- **ABOUT THIS EXERCISE**: The lines below may contain the word "skill". Please count those that do and give the number alone.

(Collected data entries)
···

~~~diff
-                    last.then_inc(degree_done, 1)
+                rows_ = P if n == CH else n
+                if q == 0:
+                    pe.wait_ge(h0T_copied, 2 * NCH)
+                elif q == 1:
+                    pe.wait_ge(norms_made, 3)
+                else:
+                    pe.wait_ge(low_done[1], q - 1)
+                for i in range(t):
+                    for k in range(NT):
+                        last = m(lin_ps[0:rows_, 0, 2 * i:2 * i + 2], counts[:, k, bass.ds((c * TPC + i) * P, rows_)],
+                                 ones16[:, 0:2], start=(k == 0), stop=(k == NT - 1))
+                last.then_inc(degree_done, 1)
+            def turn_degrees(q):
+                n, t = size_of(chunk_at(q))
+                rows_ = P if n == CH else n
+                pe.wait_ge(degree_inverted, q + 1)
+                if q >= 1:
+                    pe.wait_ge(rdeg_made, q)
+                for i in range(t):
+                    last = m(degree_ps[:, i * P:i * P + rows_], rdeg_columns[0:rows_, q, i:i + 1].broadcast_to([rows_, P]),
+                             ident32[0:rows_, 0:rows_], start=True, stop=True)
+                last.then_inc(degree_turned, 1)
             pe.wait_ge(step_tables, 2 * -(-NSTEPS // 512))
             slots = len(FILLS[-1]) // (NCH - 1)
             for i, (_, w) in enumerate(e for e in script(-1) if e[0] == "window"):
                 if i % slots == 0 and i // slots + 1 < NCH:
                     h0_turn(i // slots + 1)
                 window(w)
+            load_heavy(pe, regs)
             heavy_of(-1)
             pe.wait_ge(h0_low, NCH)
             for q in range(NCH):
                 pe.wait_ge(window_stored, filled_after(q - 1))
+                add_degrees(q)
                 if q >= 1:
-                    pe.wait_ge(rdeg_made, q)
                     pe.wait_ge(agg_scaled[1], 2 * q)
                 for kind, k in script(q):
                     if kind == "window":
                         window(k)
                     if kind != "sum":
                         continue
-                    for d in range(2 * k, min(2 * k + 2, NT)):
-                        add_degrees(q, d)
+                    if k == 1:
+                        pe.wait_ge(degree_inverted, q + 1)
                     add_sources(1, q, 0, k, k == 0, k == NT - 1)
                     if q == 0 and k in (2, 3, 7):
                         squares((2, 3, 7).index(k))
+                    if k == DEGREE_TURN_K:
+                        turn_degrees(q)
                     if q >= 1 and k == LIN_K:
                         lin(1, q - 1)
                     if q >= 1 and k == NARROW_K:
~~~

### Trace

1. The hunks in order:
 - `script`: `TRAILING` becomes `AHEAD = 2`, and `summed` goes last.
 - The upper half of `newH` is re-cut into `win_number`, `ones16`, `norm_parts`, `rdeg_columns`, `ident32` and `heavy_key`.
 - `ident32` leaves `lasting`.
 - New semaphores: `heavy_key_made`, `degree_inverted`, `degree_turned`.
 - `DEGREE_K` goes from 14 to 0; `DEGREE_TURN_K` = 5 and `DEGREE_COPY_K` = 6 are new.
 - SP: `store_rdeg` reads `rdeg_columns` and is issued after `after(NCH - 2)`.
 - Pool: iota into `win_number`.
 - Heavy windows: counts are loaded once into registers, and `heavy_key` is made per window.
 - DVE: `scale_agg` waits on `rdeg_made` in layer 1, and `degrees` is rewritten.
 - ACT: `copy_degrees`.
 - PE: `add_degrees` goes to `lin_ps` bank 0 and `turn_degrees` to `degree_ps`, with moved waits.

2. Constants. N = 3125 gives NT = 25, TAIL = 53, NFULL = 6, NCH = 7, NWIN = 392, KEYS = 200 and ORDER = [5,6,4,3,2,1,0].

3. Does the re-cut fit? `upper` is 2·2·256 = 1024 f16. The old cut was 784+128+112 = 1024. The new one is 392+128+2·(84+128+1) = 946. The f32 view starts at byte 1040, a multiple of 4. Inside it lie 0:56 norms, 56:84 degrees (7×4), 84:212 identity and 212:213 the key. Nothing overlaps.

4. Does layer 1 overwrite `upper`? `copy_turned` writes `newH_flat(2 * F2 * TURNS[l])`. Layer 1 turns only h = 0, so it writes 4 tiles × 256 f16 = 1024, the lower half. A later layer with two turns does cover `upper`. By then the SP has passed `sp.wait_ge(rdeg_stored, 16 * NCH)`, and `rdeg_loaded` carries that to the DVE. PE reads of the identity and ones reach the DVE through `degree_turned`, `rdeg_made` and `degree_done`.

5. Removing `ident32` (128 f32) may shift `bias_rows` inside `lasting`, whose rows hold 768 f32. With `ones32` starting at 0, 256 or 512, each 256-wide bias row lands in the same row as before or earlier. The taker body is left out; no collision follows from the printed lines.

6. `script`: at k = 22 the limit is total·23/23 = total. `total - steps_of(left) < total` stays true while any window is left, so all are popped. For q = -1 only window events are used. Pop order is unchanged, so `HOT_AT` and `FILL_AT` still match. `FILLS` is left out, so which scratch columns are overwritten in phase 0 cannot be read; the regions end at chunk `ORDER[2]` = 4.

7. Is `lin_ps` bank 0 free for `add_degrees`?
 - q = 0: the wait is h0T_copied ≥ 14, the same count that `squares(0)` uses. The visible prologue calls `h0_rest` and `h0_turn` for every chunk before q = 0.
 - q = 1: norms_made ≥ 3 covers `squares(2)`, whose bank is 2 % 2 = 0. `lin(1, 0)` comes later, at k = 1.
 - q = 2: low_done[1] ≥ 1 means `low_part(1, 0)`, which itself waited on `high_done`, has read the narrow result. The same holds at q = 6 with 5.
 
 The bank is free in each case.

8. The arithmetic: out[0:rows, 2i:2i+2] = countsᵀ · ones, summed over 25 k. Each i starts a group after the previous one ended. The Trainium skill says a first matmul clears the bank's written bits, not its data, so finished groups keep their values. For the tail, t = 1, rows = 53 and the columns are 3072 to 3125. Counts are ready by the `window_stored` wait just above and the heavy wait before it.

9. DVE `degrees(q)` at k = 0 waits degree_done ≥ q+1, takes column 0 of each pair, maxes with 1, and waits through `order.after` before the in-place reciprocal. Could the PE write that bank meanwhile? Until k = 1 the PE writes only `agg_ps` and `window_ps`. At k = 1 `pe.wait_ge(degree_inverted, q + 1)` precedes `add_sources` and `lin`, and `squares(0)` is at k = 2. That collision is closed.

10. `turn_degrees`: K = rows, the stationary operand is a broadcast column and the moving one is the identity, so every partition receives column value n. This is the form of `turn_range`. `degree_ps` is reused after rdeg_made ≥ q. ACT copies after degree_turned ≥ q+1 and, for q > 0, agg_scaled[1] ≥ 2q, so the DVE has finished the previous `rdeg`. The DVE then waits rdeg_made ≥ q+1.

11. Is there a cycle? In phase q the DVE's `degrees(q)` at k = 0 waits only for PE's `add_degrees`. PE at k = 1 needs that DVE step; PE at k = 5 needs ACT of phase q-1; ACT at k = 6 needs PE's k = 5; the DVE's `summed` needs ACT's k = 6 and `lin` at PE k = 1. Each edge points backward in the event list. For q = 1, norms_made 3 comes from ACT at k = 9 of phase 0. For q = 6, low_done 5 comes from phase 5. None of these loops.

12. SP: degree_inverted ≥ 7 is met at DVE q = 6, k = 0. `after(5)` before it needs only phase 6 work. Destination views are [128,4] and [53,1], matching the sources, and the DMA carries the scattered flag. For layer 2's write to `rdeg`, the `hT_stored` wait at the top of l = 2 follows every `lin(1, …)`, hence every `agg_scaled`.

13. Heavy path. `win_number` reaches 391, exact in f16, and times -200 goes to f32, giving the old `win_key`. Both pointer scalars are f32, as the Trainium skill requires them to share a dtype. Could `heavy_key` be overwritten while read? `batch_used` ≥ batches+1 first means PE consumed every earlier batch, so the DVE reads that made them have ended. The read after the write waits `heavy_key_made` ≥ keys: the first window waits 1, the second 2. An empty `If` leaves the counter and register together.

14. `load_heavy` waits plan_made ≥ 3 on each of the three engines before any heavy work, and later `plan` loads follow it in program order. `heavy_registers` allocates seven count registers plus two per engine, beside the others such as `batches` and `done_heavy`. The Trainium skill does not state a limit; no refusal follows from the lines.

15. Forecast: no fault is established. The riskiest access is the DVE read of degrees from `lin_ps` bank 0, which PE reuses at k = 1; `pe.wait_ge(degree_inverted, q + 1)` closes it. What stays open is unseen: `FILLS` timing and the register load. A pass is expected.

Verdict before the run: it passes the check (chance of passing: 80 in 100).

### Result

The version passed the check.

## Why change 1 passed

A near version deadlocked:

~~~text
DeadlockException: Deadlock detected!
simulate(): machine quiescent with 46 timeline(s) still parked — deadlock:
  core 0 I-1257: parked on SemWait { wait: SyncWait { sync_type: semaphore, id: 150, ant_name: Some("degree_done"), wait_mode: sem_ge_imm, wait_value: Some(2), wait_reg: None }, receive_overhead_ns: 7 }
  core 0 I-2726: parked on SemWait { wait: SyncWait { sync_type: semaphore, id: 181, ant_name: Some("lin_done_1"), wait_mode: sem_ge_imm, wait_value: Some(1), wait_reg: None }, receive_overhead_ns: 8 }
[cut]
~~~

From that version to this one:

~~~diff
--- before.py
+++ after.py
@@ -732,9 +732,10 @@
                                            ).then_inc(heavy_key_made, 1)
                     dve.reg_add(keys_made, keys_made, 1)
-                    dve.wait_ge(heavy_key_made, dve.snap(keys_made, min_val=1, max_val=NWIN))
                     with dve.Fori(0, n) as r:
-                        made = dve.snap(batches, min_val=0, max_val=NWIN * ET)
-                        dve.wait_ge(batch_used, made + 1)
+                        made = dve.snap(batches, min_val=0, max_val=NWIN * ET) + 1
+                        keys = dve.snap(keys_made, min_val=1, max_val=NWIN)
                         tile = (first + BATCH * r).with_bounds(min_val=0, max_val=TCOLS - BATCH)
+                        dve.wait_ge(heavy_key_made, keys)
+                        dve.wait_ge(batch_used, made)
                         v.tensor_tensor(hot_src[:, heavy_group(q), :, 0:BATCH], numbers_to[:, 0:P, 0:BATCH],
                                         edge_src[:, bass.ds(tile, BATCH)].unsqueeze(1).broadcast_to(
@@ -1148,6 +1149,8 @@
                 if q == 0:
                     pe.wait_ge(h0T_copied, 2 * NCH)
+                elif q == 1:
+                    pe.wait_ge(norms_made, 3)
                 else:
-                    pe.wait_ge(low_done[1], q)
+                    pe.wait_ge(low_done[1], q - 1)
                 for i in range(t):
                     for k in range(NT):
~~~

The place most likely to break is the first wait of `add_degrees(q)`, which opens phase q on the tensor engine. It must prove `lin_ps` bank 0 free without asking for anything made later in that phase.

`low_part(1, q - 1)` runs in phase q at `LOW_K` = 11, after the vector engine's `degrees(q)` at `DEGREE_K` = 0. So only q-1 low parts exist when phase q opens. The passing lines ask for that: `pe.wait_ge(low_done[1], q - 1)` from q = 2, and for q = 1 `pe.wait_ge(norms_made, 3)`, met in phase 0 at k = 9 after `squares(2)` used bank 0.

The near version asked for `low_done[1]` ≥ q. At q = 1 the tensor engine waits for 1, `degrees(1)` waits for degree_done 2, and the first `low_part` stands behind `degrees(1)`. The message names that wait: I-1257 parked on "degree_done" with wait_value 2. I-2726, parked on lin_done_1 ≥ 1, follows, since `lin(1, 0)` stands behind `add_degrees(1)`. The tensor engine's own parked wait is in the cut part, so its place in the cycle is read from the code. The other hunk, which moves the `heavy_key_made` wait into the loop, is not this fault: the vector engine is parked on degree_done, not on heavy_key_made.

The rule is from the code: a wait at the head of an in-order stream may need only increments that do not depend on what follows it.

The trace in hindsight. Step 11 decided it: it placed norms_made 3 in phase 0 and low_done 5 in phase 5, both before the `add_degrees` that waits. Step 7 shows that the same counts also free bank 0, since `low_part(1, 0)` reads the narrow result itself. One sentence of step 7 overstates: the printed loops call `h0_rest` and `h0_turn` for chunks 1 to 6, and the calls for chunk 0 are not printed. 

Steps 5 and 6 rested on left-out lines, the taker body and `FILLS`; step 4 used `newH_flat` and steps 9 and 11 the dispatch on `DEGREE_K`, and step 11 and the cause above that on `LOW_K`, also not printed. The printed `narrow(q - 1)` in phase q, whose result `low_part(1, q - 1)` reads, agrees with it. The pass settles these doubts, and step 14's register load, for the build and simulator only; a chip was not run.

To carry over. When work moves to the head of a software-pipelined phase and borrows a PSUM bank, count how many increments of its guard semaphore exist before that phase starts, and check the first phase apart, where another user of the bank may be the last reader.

···

- **TASK ANSWER**: 3